Operator (participant)

It seems that there are no other questions in the queue, so we will hold.

Peter Kwon (Head of Investor Relations)

... I think, we had an opportunity to ask many questions in a short amount of time, so I think many questions have been answered, and please contact our IR team if you have any additional questions. We will hold just a little more to see if there are other questions.

Operator (participant)

We will take the next question from CLSA Securities, Kim Jongmin, you're on the line.

Jongmin Kim (Analyst)

Thank you very much for the opportunity. I am Kim Jongmin from CLSA. Thank you very much for the opportunity to ask a question. Regarding your shareholder return policy, I have a question, and you mentioned that for the valuation, it is still actually undervalued. So when the valuation becomes normalized, then, you mentioned that you're going to actually increase this. So can you tell us about the valuation, that is your target by the management?

If you can share your valuation target with us, it would be greatly appreciated. From the mid to long term, can you tell us about the total TSR ratio that you are targeting? If you can actually announce it to us, it will be greatly appreciated.

Jae Kwan Kim (CFO)

I am Jae Kwan Kim, the CFO of KB Financial Group. Regarding the evenly paid quarterly dividend on a total annual amount basis, we are thinking of KRW 1.2 trillion level currently. Regarding the valuation, regarding how we're going to enhance this and what is our target, ROA about ROE about 10% is what we're thinking of, and PBR around 0.8% is what we are currently thinking.

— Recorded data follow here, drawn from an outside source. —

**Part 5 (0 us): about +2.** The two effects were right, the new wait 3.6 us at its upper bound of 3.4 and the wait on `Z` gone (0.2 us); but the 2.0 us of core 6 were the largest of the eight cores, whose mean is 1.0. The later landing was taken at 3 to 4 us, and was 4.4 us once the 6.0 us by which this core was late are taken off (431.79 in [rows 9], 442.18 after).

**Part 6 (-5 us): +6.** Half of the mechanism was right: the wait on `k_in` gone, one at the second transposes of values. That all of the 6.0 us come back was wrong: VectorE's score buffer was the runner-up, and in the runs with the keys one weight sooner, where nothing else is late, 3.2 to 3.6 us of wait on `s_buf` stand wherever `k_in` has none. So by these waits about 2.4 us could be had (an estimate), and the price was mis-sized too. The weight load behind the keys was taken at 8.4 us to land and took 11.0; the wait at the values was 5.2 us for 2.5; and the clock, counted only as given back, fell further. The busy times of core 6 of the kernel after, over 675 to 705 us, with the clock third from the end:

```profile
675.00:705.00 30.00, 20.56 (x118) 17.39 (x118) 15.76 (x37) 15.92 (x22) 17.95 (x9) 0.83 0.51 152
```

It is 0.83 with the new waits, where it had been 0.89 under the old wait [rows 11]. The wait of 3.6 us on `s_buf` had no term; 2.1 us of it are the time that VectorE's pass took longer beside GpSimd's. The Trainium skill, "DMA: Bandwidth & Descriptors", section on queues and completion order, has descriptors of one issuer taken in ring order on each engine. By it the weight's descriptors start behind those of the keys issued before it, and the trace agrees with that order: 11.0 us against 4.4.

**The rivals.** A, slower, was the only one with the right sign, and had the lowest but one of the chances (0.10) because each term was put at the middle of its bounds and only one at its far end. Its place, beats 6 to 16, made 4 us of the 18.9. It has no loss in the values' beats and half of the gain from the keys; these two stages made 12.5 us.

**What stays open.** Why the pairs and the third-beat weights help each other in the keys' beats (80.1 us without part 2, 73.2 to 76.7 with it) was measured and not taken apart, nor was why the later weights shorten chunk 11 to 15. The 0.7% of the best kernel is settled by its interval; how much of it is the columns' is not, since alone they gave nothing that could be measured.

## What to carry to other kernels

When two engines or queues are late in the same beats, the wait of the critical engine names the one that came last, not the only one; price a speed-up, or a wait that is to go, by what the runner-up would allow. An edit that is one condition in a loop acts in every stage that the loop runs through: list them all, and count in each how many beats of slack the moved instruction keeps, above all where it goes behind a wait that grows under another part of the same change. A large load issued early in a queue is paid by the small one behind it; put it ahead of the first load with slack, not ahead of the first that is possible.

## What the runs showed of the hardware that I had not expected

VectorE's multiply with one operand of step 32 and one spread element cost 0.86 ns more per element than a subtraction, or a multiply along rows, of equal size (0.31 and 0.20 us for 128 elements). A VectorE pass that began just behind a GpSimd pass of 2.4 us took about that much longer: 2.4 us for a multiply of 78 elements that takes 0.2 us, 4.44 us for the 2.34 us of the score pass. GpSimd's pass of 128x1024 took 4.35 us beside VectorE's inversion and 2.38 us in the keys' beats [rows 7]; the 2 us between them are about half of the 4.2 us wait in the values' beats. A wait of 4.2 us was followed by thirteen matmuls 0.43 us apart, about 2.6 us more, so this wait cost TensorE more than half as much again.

Regarding our mid- to long-term total shareholder return policy, we have been continuing that we're going to enhance our DPS in levels incrementally, and we're also going to have parallel share buyback and cancellation so that we can increase this gradually and continuously. I would like to emphasize that once again. Well, the reason why we are increasing the cash amount on an annual amount basis, it could be that there is no absolute standard, but it will depend on the situation. So if there is ample room for us to or the circumstances for us to increase, we will do so accordingly.

Operator (participant)

We'll receive the next question from CITIC Securities. Yi Sun, you're on line.

Sun Yi (Analyst)

Thank you very much for the update on the shareholder return policy. I have one question. Last year's cash dividend was KRW 1.17 trillion, and this year, you're talking about KRW 1.2 trillion. So I think the growth rate is about 2%. Can you elaborate on the logic behind this KRW 1.2 trillion and also in relation to the EPS growth rate as well?

Jae Kwan Kim (CFO)

Last year, cash dividend was about 25%. The starting point for this new dividend policy was similar to last year at 25%, similar to 24% of last year. So let me elaborate. KRW 1.2 trillion for about the past two years.

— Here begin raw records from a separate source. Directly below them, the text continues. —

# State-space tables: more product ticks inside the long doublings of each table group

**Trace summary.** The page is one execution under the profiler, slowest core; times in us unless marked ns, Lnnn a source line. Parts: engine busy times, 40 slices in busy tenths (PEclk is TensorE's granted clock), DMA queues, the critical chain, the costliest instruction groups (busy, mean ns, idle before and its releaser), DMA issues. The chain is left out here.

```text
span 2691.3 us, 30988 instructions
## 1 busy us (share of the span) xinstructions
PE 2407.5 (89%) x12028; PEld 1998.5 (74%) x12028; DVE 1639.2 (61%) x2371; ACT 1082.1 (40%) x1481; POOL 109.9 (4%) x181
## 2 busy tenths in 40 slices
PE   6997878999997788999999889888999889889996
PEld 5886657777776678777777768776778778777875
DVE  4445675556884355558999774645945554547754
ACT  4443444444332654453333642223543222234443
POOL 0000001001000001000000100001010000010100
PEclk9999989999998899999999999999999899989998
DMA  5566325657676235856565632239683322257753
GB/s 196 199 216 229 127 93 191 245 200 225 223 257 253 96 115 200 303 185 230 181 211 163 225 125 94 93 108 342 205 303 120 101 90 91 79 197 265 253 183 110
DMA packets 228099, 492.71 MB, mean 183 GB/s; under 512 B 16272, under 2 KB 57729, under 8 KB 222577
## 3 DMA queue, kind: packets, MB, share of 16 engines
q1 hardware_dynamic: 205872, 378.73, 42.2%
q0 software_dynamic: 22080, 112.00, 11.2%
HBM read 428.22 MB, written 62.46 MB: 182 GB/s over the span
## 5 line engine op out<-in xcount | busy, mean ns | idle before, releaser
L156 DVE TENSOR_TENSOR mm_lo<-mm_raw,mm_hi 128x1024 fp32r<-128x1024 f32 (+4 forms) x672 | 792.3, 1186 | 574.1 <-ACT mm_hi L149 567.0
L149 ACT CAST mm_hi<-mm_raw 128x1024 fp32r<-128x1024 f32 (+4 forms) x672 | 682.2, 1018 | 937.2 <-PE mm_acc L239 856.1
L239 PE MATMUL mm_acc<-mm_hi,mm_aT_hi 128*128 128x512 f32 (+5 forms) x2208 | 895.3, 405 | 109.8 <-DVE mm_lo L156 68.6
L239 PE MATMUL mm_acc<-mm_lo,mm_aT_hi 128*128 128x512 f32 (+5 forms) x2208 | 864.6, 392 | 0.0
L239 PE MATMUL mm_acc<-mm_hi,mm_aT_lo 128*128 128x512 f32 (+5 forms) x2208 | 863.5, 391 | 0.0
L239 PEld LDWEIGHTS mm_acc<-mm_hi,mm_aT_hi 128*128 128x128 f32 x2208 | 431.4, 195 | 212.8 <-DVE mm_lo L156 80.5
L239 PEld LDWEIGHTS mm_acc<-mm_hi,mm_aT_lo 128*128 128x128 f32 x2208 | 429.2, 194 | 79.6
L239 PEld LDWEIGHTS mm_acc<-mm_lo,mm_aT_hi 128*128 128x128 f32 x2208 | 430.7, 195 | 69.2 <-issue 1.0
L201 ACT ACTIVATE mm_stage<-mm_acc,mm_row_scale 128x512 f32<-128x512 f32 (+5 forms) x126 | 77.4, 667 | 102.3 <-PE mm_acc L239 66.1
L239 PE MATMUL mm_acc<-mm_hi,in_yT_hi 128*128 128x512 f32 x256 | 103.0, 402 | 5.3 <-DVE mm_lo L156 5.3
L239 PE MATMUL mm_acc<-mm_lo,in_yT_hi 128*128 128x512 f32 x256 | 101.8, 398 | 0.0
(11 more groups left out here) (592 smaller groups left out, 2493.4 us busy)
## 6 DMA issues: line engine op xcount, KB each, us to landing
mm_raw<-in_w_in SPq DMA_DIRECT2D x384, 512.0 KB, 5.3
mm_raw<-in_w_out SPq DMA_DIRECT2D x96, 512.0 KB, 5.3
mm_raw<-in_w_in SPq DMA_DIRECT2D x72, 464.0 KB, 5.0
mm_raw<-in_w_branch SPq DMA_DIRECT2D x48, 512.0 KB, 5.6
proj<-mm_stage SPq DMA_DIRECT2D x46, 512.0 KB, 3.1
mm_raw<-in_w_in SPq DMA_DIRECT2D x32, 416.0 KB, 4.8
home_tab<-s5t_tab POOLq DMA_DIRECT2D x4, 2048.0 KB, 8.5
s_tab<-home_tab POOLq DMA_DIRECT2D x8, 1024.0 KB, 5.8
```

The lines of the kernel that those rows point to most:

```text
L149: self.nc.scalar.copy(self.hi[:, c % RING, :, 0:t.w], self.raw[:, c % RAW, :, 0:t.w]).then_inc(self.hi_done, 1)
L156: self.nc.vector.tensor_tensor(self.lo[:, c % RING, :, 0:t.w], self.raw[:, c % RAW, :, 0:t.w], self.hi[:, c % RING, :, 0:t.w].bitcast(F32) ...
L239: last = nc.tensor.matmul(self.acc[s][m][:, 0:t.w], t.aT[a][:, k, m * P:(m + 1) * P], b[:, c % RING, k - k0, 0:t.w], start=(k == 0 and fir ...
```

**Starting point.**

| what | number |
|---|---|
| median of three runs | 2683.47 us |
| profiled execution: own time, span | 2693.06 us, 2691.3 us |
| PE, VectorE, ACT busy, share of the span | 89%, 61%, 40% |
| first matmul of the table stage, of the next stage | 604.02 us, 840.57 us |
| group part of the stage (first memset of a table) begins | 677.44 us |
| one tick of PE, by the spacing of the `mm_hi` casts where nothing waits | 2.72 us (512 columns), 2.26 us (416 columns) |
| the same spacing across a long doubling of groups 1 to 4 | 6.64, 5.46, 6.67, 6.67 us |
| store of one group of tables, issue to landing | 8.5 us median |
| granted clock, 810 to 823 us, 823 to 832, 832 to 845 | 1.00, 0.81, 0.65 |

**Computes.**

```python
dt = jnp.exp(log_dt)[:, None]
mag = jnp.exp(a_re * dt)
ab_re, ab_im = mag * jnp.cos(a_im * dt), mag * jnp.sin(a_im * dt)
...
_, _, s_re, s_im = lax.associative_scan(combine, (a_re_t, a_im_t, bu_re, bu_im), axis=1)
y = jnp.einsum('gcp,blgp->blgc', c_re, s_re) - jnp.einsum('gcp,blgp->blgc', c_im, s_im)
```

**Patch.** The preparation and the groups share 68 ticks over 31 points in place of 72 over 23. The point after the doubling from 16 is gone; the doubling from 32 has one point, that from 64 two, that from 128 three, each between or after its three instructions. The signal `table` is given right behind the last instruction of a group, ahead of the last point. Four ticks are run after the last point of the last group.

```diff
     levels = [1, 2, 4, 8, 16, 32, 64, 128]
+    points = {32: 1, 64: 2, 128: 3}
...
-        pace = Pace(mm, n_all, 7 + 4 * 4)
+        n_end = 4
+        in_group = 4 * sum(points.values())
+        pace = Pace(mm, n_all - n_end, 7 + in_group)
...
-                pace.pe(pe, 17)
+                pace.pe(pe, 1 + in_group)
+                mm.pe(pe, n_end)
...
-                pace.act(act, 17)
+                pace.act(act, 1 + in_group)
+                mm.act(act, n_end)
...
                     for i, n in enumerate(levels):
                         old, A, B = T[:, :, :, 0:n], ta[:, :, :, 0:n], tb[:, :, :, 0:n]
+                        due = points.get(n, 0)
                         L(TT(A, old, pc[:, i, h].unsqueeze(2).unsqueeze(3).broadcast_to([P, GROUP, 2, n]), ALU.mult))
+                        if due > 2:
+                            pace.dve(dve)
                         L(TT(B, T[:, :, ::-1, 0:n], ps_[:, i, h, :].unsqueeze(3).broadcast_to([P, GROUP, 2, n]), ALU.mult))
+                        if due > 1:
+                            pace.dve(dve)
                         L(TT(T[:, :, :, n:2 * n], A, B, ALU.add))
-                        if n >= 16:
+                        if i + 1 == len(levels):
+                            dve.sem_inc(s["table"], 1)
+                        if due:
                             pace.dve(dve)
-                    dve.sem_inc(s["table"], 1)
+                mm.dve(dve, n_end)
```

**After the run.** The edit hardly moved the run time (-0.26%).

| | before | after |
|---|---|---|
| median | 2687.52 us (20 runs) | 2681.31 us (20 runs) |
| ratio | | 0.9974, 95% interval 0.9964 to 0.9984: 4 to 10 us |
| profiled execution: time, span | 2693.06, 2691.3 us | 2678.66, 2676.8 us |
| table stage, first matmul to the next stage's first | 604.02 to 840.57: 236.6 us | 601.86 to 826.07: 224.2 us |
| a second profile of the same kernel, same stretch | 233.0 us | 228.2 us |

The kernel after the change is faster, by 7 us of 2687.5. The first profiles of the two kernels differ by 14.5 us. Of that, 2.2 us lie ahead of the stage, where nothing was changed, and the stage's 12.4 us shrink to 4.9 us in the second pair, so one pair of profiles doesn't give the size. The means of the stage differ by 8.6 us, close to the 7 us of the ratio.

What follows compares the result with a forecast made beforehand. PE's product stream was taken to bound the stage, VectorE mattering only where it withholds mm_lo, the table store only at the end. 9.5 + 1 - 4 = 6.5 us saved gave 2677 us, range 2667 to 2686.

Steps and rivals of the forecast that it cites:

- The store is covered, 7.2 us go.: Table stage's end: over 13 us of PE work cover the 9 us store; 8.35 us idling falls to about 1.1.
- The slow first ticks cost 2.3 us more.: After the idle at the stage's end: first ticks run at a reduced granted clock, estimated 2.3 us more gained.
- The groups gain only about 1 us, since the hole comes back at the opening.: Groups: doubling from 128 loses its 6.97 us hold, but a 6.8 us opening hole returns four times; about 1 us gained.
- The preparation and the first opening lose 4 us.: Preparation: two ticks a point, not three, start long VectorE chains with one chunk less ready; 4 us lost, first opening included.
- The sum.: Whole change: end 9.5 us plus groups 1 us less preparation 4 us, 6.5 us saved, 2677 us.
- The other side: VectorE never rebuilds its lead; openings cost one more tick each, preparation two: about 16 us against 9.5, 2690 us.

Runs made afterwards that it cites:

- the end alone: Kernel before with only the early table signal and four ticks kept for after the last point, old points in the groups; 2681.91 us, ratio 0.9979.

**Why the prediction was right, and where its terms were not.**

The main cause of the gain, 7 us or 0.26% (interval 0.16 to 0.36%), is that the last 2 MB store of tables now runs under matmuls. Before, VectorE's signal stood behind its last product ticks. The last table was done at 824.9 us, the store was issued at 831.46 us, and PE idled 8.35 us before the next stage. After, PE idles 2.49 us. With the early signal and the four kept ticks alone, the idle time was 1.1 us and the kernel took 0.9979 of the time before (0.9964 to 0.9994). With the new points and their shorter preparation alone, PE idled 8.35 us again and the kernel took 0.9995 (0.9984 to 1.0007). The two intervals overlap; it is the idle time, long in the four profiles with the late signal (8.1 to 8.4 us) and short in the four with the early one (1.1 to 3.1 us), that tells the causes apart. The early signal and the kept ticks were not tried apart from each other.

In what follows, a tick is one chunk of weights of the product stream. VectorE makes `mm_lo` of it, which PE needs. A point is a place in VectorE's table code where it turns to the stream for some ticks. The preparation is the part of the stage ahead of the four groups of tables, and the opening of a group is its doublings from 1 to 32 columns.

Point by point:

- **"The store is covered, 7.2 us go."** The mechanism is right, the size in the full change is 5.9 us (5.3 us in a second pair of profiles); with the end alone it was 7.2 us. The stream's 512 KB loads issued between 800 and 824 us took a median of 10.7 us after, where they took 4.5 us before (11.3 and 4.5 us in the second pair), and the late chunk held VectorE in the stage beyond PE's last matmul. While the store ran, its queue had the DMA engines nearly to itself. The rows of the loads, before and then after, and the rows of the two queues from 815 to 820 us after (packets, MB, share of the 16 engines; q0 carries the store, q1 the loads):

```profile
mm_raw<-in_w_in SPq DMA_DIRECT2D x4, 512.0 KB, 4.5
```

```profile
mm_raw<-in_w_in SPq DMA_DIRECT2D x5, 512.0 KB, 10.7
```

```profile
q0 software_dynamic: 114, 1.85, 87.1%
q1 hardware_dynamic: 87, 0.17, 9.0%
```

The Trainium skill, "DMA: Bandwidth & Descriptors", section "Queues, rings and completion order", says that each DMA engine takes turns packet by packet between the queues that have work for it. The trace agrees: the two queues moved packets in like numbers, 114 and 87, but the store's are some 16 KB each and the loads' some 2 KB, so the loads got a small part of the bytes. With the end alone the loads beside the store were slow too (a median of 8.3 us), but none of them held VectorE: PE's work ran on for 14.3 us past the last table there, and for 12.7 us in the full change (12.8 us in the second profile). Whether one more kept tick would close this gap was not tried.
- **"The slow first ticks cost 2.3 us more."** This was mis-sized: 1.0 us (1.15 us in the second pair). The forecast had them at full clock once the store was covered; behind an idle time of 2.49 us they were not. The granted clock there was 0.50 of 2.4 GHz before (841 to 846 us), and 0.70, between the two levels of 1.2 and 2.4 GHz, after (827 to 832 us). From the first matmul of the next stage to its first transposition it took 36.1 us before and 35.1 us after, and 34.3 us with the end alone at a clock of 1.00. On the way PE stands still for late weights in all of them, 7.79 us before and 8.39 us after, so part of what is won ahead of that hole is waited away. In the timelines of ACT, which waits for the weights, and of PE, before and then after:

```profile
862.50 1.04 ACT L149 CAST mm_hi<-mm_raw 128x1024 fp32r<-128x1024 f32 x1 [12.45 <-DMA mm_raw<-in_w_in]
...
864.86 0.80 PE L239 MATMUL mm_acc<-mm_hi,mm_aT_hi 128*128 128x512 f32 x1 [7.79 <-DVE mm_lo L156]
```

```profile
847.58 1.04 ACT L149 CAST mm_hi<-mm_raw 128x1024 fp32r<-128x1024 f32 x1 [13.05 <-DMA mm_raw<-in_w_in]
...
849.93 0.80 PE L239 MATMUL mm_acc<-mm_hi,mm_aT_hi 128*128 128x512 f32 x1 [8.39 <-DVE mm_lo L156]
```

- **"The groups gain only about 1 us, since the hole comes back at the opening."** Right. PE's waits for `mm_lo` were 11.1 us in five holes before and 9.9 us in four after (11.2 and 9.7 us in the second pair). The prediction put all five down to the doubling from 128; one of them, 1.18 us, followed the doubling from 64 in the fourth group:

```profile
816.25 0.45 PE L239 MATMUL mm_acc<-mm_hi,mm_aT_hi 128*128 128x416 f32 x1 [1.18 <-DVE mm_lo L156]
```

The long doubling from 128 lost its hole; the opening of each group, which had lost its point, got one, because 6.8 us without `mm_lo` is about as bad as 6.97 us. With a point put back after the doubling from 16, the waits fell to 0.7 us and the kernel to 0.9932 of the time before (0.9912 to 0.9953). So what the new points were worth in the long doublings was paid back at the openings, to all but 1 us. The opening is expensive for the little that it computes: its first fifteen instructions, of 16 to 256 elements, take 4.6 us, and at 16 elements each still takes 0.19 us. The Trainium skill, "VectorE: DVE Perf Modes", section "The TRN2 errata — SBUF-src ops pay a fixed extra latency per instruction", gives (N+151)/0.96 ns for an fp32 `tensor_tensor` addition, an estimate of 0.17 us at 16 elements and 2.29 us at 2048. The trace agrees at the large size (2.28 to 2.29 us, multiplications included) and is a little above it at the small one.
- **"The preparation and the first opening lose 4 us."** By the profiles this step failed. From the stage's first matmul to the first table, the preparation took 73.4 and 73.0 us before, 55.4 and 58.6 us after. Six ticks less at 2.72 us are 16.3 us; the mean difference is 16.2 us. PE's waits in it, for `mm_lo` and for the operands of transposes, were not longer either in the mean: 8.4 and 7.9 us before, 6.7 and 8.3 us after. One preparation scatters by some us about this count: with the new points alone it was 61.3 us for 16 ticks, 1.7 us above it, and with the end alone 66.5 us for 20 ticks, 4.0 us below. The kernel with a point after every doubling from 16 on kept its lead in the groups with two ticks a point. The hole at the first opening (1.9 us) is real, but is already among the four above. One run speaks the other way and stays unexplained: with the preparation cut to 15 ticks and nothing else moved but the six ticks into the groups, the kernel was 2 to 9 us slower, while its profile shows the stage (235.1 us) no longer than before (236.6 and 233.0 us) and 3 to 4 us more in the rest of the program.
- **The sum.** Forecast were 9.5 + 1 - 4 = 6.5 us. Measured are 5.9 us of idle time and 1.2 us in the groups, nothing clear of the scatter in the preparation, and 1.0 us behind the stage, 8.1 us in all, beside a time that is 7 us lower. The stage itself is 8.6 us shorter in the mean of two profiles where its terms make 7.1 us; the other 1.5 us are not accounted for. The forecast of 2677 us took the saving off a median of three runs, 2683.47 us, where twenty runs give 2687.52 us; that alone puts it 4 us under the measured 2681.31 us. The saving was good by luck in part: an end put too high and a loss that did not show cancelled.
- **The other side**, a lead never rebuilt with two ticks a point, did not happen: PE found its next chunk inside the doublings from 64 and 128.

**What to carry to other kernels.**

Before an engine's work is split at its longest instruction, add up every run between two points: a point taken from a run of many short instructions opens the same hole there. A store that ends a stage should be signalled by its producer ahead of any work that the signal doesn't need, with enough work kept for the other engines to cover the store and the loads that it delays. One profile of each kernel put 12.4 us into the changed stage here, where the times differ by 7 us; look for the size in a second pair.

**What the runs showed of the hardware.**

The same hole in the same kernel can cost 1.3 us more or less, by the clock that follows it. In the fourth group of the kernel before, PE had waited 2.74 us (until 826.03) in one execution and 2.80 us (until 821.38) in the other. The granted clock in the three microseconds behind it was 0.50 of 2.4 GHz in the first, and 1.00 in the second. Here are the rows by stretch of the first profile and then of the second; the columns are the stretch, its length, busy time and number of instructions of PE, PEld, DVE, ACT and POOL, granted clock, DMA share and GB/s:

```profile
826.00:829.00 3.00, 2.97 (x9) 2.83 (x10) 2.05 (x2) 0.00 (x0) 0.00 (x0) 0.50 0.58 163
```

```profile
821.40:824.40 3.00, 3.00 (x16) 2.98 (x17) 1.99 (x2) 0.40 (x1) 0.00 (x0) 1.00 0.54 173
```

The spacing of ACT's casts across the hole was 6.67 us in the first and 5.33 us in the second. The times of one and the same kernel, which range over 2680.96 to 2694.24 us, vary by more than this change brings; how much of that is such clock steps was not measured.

Last year, it was about KRW 1.17 trillion, and the year before that was KRW 1.15 trillion. So I think there were, you know, regular intervals behind the amount, and the payout ratio was 25% last year. And this year, in consideration of the market consensus, we have upgraded or leveled up the amount a little bit.

Peter Kwon (Head of Investor Relations)

It seems that there are no other questions in the queue. We will hold, and if there are no other questions coming in, we will conclude today's earnings business results presentation. It seems that there are no other queues, so we will conclude today's Q1 business results presentation. Thank you very much for your participation.